VISTO, por esta Sección 002 de la Audiencia Provincial la causa instruida con el número 0000187 /2009, el recurso de apelación interpuesto por el Procurador D.

JAVIER ALMON CEDEIRA, en representación de D. Constancio , contra la Sentencia dictada por el JDO. DE LO PENAL nº 002 DE

PONTEVEDRA. Fueron parte el mencionado recurrente y como recurridos Dª Delia , Mónica ,

representadas por la Procuradora D.ª CARMEN TORRES ALVAREZ Y Ministerio Fiscal, en la representación que le es propia, y actuó como ponente la Ilma.

Magistrada Dª ROSARIO CIMADEVILA CEA.

Antecedentes

PRIMERO.- En el acto del juicio oral, de referencia se dictó Sentencia con fecha siete de abril de dos mil nueve , cuya parte dispositiva es del tenor literal siguiente:

Que debo absolver y absuelvo a Delia y Mónica del delito de apropiación indebida previsto y penado en el artículo 252 del Código Penal en relación con el artículo 249 del Código Penal por el que comparecieron como acusadas, declarando de oficio las costas procesales causadas.

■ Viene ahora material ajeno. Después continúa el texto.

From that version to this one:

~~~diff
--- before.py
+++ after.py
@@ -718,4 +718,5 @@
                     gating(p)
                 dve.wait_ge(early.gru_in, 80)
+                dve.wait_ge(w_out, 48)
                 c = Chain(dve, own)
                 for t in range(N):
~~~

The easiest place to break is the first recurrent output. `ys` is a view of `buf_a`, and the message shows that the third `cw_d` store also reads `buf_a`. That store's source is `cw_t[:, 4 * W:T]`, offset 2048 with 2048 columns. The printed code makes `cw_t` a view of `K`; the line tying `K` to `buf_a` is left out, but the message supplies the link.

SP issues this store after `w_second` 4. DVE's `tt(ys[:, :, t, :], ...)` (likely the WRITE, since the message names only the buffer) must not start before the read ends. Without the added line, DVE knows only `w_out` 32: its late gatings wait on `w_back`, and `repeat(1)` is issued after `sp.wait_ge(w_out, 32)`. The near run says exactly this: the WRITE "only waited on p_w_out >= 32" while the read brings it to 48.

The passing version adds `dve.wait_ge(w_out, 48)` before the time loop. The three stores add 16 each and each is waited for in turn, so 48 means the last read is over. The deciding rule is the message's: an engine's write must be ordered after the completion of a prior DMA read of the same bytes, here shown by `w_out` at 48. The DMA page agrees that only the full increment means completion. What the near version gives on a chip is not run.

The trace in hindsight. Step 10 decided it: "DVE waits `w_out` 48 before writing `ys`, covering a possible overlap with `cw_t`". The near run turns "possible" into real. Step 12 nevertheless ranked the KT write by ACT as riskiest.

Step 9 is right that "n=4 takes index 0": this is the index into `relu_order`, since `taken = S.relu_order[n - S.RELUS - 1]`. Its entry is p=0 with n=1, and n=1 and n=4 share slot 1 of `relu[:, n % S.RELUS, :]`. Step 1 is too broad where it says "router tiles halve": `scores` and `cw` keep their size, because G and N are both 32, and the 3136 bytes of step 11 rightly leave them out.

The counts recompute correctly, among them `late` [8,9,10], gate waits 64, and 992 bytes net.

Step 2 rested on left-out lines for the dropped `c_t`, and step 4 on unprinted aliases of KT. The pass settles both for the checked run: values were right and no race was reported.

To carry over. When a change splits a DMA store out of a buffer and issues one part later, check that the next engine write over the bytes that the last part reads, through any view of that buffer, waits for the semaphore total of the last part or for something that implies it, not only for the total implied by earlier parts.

Y, como hechos probados, se recogen expresamente los de la sentencia objeto de apelación:

UNICO.-Resulta probado y así se declara que fallecidos Laureano y su esposa Aurora , por sus herederos, Constancio y Alejo , hijos del matrimonio, y Mónica , Arsenio y Eutimio , hijos de Martin ( también hijo de aquellos y ya fallecido) y su esposa Delia , se promovió juicio de testamentaria, que fue seguido ante el Juzgado de Instrucción número 5 de Pontevedra; actuando como contador partidor dirimente D. Carlos Francisco . Por Auto de fecha 10 de diciembre de 2003 se aprobaron las operaciones divisorias llevadas a cabo por el contador dirimente, por el que se atribuye a Constancio una participación indivisa del 13% de la propiedad del local comercial sito en la planta NUM000 de la casa número NUM001 de la calle DIRECCION000 , en Pontevedra, a Alejo la misma participación del 13% y a los herederos del fallecido Martin , sus hijos, Mónica , Arsenio y Eutimio -a idéntica participación indivisa de un 13 % en el mencionado local.

Dicho local comercial se mantiene indiviso si bien dividido en cinco locales comerciales identificados con los números 5,6,7,8 y 9 que son objeto de arrendamiento desde aproximadamente el añ 1964.

Tras percibir inicialmente las rentas derivadas de los mencionados arrendamiento el fallecido Martin , continuó con el cobro de las rentas su viuda, Aurora , y posteriormente Delia , salvo un breve periodo de tiempo en que cobró las rentas Alejo . Las cantidades percibidas por Delia en concepto de rentas de los locales comerciales eran entregadas por ésta a su hija Mónica , que las ingresaba en una cuenta abierta en el Banco Pastor, en Pontevedra; cuenta en la que constaba como titular la comunidad de herederos de Martin y a la que por tanto no tenían acceso ni Constancio ni Alejo .

Igualmente cuando la arrendataria Marta procedió a efectuar el traspaso del local arrendado a Agueda , Marta por indicación de Delia ingreso en fecha 5 de diciembre de 2006 la suma de 10.800 euros correspondientes al traspaso en la cuenta del Banco Pastor de la que era titular la comunidad hereditaria de Martin .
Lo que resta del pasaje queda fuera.